神話 1904年 - 1923年

その日の午後、竪坑櫓“コンソリデーション”の陰に位置するハウアー路地のハインリッヒ・クルマンの家の庭には、10人の少年がある誓いをするために集まっていた。彼らの年は12歳から14歳。学生か炭坑やコンロ工場キュッパースブッシュで働く見習いの少年たちは、チームを作りストリートサッカーをしていた。しかし彼らにはある夢があった・・・。

その夢とは、地元ライバルチームの“シュピール・ウント・シュポルト1896”と対戦すること。エナメル靴を履いたギムナジウム学生相手に、真のダービーといえる試合で戦うことだった。この集まりで少年たちのリーダーであるヴィリー・ギースは、「もしも僕たちが本当にスポーツで何か成し遂げたいなら、クラブを作るべきだ!一緒にやりたい人は、僕が名前をこのノートに書くよ」と宣言した。ギースのノートには10人全員と新しいクラブの名前が記された:“ヴェストファリア・シャルケ”、クラブカラーは赤と黄色だった。

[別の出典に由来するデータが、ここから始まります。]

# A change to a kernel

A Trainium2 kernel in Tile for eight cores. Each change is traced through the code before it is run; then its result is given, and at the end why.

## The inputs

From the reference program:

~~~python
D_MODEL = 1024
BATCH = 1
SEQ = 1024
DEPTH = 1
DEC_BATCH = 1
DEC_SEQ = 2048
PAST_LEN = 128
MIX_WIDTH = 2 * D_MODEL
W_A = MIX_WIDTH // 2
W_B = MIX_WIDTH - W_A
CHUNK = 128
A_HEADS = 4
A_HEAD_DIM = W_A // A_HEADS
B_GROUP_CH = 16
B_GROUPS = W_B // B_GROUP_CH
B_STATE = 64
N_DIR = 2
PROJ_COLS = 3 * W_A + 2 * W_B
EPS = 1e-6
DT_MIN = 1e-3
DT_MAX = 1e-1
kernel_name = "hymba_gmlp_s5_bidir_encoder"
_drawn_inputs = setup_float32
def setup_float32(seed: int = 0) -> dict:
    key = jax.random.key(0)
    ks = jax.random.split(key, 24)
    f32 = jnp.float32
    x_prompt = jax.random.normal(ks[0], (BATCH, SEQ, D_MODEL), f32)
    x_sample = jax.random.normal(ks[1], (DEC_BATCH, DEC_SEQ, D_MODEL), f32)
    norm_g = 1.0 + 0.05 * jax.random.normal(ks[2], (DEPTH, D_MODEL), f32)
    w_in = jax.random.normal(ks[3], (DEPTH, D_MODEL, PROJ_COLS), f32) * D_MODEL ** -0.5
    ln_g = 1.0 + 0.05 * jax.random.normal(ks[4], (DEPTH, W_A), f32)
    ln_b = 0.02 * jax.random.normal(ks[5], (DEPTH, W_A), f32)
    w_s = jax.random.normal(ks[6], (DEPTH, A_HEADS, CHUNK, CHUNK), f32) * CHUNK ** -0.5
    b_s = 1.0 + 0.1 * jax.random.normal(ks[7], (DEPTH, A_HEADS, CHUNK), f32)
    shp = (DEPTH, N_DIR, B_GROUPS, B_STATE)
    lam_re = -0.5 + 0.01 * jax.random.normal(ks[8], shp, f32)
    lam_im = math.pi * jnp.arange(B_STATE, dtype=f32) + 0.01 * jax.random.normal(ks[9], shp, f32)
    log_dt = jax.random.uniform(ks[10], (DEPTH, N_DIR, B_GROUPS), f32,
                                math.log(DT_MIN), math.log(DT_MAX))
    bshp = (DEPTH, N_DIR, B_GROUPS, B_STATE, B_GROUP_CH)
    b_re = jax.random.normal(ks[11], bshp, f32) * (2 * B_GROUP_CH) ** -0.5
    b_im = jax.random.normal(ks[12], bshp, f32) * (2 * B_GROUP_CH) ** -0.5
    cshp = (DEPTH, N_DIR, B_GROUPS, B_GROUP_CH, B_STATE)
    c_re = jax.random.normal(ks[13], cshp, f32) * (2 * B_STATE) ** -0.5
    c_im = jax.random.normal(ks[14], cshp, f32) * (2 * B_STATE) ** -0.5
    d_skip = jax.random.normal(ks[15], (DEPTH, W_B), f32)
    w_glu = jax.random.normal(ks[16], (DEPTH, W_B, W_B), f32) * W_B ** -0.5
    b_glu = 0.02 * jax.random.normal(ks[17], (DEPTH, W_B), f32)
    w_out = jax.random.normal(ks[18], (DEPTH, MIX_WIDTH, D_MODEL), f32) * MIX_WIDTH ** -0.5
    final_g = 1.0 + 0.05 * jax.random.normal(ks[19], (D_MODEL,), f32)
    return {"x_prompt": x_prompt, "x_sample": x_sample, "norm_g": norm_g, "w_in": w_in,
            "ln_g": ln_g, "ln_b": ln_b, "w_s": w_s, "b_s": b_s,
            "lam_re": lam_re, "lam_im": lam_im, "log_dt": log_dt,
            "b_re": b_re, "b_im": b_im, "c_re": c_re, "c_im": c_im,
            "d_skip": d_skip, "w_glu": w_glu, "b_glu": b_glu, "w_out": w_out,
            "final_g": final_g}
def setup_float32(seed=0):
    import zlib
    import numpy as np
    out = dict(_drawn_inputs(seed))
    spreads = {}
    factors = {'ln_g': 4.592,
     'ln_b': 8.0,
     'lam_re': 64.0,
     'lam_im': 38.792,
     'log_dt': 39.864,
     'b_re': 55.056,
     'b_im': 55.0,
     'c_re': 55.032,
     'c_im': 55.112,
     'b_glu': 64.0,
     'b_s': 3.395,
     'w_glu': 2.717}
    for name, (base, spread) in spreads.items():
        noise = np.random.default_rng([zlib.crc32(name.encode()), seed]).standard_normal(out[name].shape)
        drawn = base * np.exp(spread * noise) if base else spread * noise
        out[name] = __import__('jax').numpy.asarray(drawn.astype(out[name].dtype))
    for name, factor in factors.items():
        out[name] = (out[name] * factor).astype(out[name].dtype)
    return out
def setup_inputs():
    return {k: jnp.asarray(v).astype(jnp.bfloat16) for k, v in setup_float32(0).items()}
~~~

その後少年たちは数百メートル程先にあるハウス・ゴーアに向かい、荒廃した邸宅の草原でサッカーをした。ボールをしまって家に帰る前にヴィリー・ギースは「イングランドでは、この間のカップ戦に9万人もの観客が集まったそうだ。僕たちのクラブも9万人の前でプレーすることになるさ!」と仲間たちに語った。少年たちは笑いながらそれぞれの家に向かって歩き始めた。一日が終わりに近づいていく。1904年5月4日のことだった。

FCシャルケ04誕生の瞬間は、大筋においてこのようなものだっただろう。クラブ創立についての詳細は何も残されていない ― 創立メンバーとクラブの名前が書かれた伝説的なノートも、写真の一枚さえも。後にクラブ創立を記念して、口頭で伝えられてきたいくつかの逸話が新聞に載ると、それらの逸話が時を経るにつれてシャルカー・マルクトの神話になった。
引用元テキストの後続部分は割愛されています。